> _WHAT NEEDS TO BE DONE_:
Locate the line that contains "identb[:, :], BH[:, 2". Print it and every subsequent line through the final line of the records, exactly and only those.

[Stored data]
--- START ---
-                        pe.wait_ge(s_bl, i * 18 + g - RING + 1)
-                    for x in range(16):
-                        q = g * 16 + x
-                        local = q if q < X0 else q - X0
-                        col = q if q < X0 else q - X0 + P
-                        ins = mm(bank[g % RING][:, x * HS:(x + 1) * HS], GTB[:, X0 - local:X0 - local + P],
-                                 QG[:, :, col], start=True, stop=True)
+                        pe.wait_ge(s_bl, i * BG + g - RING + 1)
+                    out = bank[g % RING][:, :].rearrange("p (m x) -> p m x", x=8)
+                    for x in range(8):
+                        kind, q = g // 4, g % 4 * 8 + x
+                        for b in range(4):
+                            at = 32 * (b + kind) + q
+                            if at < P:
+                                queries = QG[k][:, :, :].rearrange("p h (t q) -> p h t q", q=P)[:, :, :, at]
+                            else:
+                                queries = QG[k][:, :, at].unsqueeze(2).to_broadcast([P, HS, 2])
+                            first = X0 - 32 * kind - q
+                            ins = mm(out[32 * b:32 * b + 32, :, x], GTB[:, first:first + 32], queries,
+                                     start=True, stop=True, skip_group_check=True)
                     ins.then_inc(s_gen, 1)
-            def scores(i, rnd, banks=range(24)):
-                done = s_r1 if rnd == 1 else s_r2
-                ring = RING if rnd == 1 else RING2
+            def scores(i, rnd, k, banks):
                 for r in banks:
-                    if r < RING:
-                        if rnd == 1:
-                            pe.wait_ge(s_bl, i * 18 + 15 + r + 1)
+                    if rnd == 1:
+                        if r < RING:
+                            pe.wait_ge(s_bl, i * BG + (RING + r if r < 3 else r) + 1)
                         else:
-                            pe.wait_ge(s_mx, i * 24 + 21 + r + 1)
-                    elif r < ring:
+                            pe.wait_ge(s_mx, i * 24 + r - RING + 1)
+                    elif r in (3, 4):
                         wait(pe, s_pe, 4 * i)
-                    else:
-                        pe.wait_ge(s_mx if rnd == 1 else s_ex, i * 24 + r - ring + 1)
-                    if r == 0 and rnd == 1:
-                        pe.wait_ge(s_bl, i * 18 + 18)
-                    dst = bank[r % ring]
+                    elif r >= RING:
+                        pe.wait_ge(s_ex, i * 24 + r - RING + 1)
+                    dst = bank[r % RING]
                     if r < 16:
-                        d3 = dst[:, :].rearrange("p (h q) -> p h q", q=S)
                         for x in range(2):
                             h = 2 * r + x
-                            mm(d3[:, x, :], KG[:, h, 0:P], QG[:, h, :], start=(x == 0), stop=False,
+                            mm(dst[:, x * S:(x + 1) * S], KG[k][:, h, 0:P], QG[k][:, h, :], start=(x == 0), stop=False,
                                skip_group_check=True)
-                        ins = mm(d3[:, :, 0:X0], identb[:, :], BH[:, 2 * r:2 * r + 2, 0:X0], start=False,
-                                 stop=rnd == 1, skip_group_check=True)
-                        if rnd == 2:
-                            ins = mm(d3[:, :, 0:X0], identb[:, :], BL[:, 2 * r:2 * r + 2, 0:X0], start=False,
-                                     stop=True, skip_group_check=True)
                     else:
--- END ---
> _OUTPUT OF THE EXERCISE_:
-                        ins = mm(d3[:, :, 0:X0], identb[:, :], BH[:, 2 * r:2 * r + 2, 0:X0], start=False,
-                                 stop=rnd == 1, skip_group_check=True)
-                        if rnd == 2:
-                            ins = mm(d3[:, :, 0:X0], identb[:, :], BL[:, 2 * r:2 * r + 2, 0:X0], start=False,
-                                     stop=True, skip_group_check=True)
                     else:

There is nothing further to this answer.